In questa mia introduzione ai lavori del Convegno di Sorrento dell 7 ed 8 novembre 2025, in occasione del 430° anniversario della morte di Torquato Tasso, patrocinato dal Centro per la Filosofia Italiana, dall’Accademia Vivarium Novum, dalla Università Luigi Vanvitelli della Campania, dipartimento di scienze politiche; dall'Istituto italiano per gli studi filosofici; dell'Accedemia vivarum novum; dell'associazione docenti italiani di filosofia, ha inteso indagare la dimensione filosofica del poeta richiamado l’attenzione su Torquato Tasso non solo come sommo poeta della Gerusalemme liberata, ma come pensatore del limite, interprete inquieto della condizione umana moderna.
Tasso, infatti, vive e pensa al confine: tra poesia e filosofia, tra fede e ragione, tra angoscia e speranza. La sua opera è un continuo esercizio di conciliazione impossibile — e proprio in questo fallimento, nel suo tormento lucido, egli parla ancora a noi, uomini del XXI secolo, sospesi tra tecnica e spiritualità, tra l’onnipotenza promessa dall’intelligenza artificiale e la fragilità delle nostre coscienze.
Nel mio intervento ho voluto proporre una sorta di “Tasso-renaissance”: un ritorno critico al pensatore che, ben prima di Leopardi, aveva intuito la crisi della ragione e il destino tragico dell’uomo moderno.

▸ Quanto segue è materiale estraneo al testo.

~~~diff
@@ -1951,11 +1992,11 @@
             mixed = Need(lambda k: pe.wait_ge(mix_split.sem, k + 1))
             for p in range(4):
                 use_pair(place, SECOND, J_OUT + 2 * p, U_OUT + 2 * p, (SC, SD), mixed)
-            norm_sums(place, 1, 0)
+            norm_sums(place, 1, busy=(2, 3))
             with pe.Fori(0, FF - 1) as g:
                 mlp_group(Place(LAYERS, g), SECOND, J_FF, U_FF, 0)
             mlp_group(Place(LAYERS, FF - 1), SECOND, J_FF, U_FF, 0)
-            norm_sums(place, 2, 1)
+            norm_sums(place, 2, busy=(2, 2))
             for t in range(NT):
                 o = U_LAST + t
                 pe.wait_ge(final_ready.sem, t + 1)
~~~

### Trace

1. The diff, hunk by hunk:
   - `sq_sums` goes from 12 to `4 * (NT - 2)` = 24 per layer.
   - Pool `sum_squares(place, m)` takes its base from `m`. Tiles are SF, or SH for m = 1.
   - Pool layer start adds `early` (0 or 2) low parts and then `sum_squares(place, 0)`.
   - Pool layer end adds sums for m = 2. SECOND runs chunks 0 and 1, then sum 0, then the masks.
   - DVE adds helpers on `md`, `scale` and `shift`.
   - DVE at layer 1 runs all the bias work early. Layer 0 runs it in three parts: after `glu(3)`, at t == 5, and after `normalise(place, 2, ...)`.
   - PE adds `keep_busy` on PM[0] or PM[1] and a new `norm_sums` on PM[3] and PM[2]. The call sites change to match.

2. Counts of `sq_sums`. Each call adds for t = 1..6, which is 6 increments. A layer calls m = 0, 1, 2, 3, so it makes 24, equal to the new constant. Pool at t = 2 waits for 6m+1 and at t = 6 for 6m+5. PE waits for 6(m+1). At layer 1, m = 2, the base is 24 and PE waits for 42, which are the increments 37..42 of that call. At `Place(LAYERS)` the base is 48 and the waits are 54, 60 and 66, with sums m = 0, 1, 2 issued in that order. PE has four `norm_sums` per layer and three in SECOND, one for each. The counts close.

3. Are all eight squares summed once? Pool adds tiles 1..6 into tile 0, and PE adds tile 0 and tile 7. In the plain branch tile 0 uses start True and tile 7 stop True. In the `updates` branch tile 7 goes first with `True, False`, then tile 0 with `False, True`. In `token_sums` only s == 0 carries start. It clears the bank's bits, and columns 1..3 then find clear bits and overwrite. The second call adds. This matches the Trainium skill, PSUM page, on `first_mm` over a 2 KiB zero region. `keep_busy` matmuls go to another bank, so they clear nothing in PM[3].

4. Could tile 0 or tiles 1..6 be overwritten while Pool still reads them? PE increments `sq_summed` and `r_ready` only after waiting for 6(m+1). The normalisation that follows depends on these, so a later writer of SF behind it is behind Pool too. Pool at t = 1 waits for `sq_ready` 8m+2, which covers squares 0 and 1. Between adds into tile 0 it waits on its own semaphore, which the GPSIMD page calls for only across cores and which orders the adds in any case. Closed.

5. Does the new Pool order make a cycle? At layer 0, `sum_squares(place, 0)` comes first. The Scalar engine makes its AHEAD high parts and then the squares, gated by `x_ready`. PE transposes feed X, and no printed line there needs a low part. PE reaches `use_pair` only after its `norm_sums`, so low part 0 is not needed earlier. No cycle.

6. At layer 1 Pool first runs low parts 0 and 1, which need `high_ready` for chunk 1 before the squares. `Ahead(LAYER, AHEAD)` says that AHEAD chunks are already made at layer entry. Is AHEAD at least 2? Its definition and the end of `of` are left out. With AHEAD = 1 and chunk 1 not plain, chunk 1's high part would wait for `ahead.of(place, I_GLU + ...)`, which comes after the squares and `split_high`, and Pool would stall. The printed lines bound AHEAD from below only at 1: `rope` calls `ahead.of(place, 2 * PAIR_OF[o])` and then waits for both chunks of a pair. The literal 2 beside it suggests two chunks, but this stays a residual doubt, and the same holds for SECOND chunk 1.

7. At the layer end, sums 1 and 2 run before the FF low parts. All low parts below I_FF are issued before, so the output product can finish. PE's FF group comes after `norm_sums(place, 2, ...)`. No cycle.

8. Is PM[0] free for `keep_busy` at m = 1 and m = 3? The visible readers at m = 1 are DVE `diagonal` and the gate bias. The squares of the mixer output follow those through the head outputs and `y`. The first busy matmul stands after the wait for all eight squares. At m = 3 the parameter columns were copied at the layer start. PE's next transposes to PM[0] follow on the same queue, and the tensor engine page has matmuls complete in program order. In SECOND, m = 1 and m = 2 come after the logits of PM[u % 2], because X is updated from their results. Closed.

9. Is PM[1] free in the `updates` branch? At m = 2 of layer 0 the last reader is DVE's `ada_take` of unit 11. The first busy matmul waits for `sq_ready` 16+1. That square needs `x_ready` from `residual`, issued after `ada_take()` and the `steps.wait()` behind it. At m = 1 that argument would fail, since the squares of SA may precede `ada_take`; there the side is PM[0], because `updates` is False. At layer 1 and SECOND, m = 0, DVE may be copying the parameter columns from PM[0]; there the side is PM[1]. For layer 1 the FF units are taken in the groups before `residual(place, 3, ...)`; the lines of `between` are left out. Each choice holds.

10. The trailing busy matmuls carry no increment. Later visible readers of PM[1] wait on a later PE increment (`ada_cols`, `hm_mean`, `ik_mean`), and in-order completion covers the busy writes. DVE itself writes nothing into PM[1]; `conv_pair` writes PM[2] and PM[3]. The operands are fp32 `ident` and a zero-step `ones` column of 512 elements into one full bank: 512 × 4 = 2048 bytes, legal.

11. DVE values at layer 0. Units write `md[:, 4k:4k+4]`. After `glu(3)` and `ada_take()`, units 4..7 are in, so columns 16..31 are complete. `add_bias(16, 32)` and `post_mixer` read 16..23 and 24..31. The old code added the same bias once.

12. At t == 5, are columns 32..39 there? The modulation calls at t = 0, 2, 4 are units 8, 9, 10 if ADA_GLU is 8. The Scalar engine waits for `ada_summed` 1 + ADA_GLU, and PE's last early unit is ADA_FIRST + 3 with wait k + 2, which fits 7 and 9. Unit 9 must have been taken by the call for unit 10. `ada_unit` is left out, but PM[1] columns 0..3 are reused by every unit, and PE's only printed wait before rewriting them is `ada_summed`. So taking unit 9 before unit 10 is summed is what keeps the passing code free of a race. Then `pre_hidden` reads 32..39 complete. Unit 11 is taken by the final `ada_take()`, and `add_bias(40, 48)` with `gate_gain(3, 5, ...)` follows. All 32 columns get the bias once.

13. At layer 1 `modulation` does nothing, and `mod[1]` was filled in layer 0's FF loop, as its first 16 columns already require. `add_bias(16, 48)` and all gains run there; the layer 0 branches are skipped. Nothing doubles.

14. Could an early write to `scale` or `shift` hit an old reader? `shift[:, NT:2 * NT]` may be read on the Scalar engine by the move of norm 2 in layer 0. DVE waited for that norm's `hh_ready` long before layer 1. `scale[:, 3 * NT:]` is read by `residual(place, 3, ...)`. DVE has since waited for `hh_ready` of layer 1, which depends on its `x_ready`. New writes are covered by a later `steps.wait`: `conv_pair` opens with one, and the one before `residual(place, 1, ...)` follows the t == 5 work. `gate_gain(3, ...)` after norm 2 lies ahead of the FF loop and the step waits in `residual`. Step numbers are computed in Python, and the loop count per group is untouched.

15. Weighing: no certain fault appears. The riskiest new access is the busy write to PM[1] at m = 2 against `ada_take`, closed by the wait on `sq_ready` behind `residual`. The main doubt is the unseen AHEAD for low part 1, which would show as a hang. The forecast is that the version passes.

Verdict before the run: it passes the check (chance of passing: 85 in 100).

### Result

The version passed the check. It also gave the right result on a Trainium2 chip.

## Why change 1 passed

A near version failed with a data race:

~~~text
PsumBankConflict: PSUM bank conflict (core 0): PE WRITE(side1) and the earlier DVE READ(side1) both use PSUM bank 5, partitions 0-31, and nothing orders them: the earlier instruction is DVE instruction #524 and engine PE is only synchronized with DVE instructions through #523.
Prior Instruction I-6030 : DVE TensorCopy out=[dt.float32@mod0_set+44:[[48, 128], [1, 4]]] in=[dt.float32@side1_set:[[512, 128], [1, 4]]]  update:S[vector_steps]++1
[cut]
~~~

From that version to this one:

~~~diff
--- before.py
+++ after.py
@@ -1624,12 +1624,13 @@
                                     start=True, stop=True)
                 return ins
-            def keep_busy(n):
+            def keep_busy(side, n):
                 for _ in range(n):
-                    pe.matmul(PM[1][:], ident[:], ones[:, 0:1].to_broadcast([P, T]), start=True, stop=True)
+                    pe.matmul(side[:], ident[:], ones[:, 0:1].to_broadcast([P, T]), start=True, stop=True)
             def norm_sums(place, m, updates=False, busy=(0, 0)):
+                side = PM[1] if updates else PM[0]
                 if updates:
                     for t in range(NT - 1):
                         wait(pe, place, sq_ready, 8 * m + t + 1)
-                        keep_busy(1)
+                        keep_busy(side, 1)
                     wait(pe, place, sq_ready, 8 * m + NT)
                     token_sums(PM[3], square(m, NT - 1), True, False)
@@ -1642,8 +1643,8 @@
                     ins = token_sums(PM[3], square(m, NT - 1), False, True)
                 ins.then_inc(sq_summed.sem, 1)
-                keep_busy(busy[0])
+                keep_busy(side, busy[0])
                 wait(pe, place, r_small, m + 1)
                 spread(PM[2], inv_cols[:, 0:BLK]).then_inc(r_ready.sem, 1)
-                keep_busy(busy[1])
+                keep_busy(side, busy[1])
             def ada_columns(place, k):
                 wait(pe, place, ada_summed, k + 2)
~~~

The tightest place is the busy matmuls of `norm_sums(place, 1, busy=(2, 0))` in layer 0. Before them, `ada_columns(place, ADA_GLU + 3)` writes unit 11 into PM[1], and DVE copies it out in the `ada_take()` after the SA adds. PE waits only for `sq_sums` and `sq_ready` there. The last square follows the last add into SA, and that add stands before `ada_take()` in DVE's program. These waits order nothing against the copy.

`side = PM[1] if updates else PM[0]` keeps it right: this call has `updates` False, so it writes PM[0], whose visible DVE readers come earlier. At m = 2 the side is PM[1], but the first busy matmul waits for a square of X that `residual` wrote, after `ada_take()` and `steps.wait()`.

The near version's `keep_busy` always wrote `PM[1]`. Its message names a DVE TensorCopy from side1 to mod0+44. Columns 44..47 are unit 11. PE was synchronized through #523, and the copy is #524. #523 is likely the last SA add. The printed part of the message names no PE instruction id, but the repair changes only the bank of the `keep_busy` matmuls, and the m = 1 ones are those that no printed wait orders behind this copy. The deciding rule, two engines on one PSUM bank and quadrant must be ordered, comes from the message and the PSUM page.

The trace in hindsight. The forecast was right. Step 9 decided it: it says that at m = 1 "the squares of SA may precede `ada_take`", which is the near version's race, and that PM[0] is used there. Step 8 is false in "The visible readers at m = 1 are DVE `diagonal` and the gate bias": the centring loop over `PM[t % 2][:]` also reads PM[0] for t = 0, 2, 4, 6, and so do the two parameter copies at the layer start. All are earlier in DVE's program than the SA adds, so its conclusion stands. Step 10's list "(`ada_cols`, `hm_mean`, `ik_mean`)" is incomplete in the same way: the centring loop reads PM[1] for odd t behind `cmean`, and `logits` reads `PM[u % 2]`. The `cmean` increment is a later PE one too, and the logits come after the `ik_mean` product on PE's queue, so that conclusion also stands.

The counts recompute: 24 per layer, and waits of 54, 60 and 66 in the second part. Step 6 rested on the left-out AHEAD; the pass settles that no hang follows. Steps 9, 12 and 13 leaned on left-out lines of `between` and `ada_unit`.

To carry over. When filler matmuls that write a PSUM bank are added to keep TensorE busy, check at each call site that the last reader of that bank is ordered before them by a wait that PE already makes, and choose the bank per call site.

Nei suoi Dialoghi — dal Dialogo della dignità dell’uomo al Dialogo della Fortuna — Tasso elabora una visione drammatica della conoscenza, dove la parola poetica diventa lo spazio stesso della ricerca filosofica. Egli intuisce che la verità non è possesso ma tensione, non sistema ma cammino.
In tempi in cui la tecnologia sembra ergersi a nuova divinità, Tasso ci invita a riscoprire il valore della coscienza, della memoria, del desiderio di infinito. La sua voce non appartiene al passato: è un appello presente, rivolto a una cultura che rischia di perdere l’anima nel silenzio delle macchine pensanti.